William Bridges, in his landmark book on Transitions talks about how when we enter into transition the first step is ending. He says, “The starting point for dealing with transition is not the outcome but the ending that you will have to leave the old situation behind. Situational change hinges on the new thing, but psychological transition depends on on letting go of the old reality and the old identity you had before the change took place.

Here are the five areas we explore in this episode that you will need to end to move forward in your life.

1. Approval: Your need for approval needs to end. When you make a big change in your life there will be doubters, naysayers, and people who don't think you should make the change. People might question your sanity - especially if you are going against the status quo.

2. People that don’t support you: Beyond their approval, you might have people who try to sabotage your change. You may find that you no longer fit with certain people as you change. We often use the quote, "My how you've changed since I've changed." It speaks to this challenge of no longer fitting with people. Your changes will make other people uncomfortable. We get this when we talk about addictions. People who have decided to quit smoking or drinking may not be comfortable hanging out with the group that supported those habits. But this happens in other areas of our life as well. You may find yourself wondering what you ever had in common with someone. It can be tough to move on but you need to make a decsion if a relationship is holding you back.
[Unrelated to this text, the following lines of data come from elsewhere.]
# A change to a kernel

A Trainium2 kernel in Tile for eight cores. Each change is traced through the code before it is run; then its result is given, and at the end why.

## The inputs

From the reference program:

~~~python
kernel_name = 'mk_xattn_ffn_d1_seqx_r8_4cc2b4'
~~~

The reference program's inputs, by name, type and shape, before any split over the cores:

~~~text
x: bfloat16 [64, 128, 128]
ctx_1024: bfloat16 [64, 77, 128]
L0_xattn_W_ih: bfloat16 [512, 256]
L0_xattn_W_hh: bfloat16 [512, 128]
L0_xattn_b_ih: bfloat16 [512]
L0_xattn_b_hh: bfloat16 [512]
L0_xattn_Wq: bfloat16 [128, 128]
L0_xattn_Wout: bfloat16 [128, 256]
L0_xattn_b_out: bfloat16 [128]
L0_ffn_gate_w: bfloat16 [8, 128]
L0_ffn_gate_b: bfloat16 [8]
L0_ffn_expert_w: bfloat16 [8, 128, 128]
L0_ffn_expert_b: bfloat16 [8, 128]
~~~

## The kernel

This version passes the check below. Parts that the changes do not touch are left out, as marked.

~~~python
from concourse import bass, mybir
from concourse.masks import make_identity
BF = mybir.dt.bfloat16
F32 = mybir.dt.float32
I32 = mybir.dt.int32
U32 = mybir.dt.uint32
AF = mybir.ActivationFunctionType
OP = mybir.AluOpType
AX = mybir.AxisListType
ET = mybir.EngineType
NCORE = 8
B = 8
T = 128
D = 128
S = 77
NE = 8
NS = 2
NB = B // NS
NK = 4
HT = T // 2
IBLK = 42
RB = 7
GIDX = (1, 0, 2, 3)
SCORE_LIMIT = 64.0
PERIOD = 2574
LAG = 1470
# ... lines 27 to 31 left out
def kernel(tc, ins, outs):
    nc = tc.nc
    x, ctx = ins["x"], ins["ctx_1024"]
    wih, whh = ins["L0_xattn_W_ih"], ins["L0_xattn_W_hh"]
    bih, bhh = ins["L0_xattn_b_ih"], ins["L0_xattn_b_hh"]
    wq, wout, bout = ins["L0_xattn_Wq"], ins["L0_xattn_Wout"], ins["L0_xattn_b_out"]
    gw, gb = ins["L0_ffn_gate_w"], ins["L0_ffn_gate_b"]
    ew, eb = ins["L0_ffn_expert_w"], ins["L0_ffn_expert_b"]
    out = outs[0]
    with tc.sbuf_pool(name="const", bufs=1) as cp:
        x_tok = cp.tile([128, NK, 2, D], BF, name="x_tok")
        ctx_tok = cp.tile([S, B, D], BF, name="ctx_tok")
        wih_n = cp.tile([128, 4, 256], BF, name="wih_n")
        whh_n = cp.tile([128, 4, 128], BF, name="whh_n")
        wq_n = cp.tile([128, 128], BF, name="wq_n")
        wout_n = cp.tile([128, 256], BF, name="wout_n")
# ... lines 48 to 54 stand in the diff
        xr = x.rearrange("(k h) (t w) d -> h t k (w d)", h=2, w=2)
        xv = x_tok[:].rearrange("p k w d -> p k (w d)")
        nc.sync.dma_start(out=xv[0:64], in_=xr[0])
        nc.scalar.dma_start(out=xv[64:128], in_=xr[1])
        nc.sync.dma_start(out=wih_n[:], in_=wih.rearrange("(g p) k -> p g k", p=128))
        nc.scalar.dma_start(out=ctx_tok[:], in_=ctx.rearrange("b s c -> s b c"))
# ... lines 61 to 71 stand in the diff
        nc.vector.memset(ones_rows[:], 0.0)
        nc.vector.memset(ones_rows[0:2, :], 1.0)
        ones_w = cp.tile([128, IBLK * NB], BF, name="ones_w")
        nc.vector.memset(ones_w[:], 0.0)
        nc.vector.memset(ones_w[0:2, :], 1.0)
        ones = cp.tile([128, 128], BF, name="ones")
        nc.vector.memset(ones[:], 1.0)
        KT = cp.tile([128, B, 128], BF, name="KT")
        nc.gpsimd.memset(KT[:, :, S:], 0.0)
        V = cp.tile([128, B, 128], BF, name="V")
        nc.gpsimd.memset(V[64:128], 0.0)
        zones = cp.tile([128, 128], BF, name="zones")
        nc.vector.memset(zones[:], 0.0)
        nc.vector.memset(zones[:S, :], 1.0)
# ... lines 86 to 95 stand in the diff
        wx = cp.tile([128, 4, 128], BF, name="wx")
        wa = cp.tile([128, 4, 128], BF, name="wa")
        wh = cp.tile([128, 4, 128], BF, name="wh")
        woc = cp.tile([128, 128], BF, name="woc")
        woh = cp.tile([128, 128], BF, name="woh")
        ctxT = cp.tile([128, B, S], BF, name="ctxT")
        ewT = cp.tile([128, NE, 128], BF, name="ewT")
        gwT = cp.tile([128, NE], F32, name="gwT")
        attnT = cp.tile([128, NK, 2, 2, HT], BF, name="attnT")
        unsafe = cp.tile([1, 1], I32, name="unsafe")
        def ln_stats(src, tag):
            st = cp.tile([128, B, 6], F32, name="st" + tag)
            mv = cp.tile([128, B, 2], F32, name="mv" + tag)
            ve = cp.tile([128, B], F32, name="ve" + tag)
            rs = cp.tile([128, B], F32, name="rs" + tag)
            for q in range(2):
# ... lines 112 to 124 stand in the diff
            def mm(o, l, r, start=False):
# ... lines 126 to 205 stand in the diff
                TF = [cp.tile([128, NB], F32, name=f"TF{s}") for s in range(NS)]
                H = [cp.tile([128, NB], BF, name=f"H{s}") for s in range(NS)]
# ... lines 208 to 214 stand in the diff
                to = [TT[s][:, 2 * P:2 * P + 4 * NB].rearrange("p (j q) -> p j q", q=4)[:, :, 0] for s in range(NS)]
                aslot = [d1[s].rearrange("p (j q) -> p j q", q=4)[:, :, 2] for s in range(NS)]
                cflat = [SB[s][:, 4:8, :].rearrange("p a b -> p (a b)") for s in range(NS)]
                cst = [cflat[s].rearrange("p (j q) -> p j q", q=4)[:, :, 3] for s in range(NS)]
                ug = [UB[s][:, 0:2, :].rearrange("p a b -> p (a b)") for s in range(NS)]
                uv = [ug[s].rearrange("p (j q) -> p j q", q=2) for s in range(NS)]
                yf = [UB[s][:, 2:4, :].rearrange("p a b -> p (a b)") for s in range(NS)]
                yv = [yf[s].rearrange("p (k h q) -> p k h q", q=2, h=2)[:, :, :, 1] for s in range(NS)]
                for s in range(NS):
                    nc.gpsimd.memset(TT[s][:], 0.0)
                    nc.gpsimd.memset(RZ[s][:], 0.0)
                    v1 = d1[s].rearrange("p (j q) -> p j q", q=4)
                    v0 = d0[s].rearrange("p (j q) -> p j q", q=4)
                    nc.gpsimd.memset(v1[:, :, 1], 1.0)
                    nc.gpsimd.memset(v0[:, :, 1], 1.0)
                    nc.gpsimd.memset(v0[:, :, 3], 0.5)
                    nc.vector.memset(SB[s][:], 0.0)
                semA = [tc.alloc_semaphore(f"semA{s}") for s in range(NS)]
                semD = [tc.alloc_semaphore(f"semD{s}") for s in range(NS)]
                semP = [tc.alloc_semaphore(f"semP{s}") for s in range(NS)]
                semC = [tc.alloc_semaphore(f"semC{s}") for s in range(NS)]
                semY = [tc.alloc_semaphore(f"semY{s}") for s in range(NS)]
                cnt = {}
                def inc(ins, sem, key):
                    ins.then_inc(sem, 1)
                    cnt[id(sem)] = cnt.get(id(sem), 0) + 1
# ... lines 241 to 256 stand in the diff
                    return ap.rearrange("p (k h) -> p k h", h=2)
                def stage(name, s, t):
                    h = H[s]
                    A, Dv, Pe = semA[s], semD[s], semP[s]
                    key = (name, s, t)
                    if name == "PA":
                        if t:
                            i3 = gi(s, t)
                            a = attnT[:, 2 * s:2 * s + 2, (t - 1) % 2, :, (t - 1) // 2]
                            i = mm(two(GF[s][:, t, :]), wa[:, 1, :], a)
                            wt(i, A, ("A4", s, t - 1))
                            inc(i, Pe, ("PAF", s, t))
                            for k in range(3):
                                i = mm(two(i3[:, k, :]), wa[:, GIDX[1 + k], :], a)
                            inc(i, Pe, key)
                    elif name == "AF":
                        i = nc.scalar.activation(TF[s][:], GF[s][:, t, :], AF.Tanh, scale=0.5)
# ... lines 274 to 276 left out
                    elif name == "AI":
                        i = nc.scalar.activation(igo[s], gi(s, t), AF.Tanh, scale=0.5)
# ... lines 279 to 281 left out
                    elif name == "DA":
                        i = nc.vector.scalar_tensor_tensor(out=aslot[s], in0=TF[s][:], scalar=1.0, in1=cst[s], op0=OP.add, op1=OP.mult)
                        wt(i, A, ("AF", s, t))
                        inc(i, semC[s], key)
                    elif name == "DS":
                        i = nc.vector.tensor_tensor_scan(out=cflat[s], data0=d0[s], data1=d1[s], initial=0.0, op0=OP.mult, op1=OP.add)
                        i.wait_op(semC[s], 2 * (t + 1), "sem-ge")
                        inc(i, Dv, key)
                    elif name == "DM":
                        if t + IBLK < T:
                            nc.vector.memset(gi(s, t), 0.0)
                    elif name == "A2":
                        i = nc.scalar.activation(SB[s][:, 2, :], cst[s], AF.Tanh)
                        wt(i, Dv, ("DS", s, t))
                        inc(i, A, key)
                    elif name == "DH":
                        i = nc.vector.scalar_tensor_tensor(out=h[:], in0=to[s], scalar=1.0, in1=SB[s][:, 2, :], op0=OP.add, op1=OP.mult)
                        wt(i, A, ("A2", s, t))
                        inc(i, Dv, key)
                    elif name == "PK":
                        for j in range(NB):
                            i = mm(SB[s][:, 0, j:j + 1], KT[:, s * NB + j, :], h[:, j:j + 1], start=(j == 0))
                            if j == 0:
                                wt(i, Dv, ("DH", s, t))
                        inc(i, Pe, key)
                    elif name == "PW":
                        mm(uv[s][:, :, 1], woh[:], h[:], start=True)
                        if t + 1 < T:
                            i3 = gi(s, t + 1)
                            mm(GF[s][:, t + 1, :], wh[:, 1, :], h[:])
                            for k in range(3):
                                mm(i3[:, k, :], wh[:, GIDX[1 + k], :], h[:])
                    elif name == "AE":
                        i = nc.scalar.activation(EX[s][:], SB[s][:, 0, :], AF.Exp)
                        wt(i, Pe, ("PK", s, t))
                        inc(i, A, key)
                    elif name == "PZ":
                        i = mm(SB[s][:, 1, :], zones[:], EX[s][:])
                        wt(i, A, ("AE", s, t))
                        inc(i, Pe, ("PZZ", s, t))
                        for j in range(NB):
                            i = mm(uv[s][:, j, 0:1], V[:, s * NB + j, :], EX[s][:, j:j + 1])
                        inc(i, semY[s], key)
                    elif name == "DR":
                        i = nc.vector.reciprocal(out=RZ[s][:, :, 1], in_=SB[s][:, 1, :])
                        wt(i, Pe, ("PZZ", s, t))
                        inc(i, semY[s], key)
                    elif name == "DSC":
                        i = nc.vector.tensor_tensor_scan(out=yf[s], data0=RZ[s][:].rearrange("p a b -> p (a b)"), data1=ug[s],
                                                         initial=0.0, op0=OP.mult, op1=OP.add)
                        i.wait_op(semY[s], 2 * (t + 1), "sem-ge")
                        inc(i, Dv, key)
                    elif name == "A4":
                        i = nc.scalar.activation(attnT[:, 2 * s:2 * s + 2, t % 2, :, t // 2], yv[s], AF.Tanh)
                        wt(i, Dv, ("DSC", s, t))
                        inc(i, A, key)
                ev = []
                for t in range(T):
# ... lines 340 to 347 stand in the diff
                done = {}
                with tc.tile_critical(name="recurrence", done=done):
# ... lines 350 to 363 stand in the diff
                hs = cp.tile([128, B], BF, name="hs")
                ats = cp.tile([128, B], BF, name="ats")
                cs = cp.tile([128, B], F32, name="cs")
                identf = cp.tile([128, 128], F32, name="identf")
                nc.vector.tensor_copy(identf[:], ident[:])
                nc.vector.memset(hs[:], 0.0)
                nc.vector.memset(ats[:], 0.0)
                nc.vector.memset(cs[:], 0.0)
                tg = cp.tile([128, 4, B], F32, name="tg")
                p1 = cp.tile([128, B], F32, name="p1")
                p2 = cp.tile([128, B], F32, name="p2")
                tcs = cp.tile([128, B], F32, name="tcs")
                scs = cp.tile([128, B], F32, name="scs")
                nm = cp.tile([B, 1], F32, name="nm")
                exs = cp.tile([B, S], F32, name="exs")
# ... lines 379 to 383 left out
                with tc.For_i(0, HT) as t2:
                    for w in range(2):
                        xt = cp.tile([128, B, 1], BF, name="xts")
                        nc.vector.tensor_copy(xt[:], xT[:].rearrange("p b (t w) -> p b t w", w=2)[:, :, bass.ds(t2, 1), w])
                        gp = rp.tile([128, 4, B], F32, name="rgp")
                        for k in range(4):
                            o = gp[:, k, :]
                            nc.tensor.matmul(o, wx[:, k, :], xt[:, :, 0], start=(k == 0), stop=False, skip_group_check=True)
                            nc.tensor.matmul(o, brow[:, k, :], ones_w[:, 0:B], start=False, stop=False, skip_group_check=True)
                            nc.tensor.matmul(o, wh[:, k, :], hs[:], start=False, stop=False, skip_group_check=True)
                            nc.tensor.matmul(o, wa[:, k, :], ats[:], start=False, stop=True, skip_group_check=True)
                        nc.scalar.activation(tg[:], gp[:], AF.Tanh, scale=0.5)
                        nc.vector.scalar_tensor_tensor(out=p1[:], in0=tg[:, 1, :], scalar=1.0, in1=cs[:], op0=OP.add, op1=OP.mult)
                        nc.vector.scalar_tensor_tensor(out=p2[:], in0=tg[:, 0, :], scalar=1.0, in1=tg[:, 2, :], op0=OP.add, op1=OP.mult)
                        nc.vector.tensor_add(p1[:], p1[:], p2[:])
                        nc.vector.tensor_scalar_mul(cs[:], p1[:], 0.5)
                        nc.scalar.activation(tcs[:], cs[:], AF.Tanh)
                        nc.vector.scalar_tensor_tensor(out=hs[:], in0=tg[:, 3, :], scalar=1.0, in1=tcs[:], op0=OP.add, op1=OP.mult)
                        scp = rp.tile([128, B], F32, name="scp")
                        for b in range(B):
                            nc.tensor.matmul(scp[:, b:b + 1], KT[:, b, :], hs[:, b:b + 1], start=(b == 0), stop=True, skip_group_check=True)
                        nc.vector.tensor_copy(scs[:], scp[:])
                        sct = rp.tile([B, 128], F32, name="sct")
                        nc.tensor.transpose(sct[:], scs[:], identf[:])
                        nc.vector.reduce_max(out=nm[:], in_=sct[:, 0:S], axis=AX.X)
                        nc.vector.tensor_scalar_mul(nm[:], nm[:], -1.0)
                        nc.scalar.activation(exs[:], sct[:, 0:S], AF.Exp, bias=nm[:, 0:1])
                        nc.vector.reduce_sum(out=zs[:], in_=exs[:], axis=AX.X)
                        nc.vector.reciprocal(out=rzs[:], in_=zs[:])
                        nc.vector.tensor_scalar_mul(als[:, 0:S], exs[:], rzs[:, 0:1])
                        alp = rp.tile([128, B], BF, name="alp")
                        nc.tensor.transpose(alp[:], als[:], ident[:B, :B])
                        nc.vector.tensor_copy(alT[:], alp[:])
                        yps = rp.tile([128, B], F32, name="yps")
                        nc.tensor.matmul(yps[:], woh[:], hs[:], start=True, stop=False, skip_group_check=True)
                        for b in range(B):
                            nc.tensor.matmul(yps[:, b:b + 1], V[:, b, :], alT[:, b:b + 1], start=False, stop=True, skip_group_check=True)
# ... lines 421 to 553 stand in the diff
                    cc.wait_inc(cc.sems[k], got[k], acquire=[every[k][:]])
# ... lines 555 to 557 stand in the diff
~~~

3. Circumstances: Is there a circumstance that is holding you back? You can't have it all. If you want to travel for 4 months out of the year that may get in the way of building a business or taking a course. You need to assess your reality - is there a circumstance holding you back or a perceived circumstance?

4. Beliefs/Mindsets: What is your belief about ending a new situation? What is holding you back? Do you have questions like, "who am I to do this?" Get clear on why you want to end something. Assess your beliefs and mindsets when ending or beginning something. What are you telling yourself about this change?

5. Behaviours/Habits: You can’t watch Netflix all day! Maybe, like Jo-Anne, you need to end spending a lot of time at the gym doing weights so you can create space for something else - like yoga. Listen to the episode for more details on changing habits to create space for the things you want.

Plus one:

1. Celebrate:  Don't forget to celebrate those victories around endings! You are working hard to live and lead your best life. This stuff isn't easy. Be intentional about celebrating those victories!

As we approach the final month of the year, we want you to think about Reframing 2018. We'll be continuing this conversation over the next two weeks. Start thinking about what you need to end to create space for what you want next year.